◆ Task details ◆
If a line below contains "rival", count it. Report the final total and nothing more.

◆ ◆ ◆ ◆ ◆

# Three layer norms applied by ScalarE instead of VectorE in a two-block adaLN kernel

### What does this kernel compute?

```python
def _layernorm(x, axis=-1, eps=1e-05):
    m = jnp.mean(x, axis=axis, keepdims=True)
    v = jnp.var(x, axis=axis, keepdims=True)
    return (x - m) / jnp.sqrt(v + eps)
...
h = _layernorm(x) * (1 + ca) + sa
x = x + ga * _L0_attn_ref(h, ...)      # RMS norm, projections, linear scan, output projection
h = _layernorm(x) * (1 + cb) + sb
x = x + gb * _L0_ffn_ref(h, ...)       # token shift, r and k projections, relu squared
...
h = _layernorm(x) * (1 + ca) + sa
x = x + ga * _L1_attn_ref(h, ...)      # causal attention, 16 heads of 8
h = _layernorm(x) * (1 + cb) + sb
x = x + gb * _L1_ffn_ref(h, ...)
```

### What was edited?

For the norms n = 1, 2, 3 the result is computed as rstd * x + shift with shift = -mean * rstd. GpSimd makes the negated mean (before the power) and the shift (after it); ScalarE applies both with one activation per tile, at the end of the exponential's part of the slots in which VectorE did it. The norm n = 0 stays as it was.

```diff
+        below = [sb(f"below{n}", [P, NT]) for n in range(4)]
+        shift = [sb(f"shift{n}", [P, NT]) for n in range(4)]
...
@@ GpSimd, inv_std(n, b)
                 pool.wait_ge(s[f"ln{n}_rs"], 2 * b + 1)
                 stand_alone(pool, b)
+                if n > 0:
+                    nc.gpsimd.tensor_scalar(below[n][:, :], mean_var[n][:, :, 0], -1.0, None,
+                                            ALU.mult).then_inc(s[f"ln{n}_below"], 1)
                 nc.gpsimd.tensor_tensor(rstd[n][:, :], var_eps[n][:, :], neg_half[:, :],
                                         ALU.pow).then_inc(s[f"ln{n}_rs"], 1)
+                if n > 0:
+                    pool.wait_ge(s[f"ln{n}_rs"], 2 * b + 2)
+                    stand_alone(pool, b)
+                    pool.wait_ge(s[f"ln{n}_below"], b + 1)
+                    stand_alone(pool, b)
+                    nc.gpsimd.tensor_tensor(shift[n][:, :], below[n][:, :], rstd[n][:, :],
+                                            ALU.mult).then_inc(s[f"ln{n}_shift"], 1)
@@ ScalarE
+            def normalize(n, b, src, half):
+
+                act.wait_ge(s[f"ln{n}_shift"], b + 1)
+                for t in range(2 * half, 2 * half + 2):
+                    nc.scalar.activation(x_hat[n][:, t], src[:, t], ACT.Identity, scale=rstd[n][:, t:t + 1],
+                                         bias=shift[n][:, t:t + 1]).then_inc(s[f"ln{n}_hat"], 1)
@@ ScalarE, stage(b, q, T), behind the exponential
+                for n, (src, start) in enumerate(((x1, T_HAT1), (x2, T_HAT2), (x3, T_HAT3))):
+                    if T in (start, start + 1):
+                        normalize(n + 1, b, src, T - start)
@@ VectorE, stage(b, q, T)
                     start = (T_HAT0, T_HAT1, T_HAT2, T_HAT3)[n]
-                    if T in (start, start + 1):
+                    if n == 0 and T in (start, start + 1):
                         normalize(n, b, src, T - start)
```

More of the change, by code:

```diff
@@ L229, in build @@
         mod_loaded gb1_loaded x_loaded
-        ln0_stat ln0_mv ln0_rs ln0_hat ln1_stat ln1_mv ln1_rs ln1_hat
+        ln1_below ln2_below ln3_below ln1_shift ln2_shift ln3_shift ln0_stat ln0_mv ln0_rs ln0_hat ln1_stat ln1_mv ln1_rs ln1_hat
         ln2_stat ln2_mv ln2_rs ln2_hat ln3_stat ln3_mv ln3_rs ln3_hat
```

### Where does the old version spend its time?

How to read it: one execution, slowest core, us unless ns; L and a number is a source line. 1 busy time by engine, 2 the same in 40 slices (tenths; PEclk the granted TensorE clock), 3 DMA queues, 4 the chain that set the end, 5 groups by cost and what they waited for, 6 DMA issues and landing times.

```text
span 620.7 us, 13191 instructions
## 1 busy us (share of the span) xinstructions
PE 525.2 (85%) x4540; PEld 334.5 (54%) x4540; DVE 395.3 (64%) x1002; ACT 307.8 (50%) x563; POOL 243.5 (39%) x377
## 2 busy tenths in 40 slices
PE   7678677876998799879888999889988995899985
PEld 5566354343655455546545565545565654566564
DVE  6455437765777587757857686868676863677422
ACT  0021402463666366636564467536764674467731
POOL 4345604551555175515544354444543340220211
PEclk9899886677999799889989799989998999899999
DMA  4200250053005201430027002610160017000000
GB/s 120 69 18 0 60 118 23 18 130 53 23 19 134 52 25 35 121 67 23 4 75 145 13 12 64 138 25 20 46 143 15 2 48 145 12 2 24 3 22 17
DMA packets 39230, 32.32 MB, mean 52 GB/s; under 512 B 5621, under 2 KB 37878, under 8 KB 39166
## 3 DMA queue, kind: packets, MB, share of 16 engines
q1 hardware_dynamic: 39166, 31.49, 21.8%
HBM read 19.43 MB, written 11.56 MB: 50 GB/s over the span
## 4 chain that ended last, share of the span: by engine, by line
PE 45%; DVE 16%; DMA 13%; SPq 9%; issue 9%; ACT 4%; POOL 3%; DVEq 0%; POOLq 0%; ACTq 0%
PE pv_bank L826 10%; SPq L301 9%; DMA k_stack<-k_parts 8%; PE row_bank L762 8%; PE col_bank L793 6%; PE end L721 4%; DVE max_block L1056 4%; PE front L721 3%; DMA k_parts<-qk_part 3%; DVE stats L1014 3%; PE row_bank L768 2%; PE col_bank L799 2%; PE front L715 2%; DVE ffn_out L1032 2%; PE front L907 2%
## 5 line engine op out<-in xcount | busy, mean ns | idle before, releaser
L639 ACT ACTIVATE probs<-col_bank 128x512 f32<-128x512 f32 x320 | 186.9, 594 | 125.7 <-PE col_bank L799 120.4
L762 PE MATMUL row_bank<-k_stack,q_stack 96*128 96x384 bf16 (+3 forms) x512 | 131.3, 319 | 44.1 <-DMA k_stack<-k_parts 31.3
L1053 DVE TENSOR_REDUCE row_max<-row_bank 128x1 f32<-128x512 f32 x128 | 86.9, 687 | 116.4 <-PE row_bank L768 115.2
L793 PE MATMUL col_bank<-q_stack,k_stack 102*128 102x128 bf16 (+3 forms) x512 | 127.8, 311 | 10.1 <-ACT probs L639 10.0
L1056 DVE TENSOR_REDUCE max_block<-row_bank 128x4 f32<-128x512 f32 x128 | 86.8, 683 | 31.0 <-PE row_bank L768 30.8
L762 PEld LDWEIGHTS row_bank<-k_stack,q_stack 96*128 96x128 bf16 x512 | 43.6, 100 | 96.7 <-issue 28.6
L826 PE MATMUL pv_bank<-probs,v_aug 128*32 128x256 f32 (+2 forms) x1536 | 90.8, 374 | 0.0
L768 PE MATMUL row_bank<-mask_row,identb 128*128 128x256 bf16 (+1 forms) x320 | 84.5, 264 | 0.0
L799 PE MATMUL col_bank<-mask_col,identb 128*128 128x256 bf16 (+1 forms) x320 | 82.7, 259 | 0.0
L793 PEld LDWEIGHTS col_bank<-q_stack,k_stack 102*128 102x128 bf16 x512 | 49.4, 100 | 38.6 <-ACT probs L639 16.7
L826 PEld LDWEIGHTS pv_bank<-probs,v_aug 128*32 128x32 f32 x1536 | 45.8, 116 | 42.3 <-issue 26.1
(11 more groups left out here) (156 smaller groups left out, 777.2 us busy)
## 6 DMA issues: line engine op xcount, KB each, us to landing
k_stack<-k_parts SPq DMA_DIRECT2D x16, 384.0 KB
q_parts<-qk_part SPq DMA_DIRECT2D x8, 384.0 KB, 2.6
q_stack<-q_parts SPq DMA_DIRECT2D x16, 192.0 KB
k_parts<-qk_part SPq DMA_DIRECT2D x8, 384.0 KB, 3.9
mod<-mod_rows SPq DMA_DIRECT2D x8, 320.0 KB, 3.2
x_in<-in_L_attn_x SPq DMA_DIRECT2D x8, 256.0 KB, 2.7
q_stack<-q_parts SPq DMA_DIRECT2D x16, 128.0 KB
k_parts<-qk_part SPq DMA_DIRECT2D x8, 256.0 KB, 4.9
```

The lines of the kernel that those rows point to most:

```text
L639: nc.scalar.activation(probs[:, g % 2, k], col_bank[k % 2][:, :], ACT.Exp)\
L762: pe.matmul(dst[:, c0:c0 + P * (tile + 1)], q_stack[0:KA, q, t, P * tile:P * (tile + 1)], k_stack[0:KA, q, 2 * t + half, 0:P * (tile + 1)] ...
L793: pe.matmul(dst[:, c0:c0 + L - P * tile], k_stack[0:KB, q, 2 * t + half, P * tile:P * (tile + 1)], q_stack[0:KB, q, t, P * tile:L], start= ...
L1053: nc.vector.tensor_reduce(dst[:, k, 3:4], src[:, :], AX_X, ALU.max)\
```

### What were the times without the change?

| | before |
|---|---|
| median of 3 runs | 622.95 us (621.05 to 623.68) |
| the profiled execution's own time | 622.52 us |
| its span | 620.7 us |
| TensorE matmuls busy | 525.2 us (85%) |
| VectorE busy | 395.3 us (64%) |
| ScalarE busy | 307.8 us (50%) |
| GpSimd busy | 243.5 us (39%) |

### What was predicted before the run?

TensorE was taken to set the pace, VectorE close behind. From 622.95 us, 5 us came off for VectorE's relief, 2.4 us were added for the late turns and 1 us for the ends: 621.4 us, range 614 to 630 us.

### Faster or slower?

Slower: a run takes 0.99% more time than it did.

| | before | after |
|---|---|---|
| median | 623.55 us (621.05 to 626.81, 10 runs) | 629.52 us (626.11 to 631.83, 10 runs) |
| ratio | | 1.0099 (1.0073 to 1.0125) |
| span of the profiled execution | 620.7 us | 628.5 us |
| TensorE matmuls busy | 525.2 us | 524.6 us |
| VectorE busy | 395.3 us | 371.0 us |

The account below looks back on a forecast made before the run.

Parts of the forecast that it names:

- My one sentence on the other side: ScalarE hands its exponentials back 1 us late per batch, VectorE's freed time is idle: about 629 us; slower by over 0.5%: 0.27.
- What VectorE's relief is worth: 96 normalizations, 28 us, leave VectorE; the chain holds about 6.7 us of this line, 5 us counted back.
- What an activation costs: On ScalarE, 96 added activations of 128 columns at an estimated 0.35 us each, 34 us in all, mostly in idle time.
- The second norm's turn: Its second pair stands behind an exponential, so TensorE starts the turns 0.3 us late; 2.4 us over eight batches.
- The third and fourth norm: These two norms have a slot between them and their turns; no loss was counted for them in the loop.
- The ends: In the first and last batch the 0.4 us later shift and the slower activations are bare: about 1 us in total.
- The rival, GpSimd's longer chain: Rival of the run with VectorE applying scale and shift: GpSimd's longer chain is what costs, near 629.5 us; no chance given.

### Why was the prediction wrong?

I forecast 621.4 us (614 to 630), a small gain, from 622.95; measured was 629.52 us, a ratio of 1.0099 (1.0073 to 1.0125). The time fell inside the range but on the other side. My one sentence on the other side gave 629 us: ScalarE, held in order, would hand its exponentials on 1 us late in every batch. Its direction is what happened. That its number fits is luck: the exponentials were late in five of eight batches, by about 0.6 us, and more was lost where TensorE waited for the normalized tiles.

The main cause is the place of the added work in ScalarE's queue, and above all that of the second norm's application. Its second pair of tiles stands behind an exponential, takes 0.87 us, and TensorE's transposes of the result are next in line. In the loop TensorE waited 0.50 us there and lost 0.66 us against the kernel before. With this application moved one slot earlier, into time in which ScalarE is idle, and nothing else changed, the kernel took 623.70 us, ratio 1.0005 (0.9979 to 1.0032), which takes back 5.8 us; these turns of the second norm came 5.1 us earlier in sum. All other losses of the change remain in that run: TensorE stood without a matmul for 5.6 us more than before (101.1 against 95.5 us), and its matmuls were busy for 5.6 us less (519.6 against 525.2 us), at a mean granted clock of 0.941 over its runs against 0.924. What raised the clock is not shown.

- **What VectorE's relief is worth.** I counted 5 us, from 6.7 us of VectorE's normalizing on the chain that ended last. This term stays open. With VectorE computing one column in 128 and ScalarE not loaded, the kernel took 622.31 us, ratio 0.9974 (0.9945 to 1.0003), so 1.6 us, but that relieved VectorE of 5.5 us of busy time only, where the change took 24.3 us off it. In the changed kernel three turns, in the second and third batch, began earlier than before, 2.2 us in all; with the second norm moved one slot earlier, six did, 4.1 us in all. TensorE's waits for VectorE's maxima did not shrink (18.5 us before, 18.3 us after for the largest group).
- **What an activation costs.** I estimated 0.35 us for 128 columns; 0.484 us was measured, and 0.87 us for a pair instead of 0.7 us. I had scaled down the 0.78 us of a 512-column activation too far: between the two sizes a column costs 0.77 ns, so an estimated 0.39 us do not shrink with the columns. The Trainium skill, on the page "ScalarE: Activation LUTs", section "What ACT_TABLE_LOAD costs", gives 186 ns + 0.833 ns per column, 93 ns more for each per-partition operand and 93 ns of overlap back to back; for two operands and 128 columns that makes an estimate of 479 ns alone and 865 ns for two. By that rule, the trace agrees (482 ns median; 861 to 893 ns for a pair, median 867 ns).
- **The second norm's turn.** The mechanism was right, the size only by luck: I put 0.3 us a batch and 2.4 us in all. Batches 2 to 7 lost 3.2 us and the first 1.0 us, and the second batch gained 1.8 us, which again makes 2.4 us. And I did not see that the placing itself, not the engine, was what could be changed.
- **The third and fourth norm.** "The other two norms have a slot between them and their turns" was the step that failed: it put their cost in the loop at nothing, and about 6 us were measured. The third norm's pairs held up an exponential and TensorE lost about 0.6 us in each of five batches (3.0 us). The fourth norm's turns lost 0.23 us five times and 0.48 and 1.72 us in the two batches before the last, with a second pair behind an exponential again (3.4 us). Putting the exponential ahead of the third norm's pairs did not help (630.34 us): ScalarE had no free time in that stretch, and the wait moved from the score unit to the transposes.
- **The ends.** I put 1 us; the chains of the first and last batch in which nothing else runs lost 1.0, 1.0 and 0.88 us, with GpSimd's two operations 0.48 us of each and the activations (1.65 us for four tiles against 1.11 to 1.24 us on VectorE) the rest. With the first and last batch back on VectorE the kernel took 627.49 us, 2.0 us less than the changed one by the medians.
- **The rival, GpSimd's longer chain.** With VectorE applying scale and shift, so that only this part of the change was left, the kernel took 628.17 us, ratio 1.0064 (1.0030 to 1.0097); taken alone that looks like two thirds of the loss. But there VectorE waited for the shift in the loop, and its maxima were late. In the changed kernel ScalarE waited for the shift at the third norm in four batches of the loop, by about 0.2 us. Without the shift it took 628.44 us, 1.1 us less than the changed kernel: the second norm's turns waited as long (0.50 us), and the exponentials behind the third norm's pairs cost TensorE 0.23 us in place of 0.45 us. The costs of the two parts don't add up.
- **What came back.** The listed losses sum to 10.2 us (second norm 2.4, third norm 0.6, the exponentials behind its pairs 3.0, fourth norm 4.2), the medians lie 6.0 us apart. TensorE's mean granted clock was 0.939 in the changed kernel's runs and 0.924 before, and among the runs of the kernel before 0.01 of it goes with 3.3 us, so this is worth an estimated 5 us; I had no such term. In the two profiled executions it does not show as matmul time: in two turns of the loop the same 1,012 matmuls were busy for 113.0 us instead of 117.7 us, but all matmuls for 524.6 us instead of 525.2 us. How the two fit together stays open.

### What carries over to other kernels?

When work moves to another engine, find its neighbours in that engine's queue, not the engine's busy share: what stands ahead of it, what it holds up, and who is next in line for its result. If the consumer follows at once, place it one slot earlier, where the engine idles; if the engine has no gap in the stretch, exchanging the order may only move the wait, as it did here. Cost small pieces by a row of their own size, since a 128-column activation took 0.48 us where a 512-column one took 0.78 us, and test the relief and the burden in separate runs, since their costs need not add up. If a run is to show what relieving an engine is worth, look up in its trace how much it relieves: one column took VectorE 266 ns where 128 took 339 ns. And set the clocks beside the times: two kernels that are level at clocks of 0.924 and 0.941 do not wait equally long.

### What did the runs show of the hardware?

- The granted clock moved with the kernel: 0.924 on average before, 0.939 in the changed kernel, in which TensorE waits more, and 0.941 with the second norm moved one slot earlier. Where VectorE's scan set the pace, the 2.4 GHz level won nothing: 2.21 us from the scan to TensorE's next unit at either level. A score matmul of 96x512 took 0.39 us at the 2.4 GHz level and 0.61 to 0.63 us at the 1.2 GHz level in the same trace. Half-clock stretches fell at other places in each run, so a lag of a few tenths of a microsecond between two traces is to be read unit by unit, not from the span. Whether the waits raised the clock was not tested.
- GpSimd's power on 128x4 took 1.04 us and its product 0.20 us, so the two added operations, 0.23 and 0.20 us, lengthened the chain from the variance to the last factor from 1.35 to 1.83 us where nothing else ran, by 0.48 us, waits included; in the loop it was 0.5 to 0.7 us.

◆ ◆ ◆ ◆ ◆

◆ Answer section ◆
2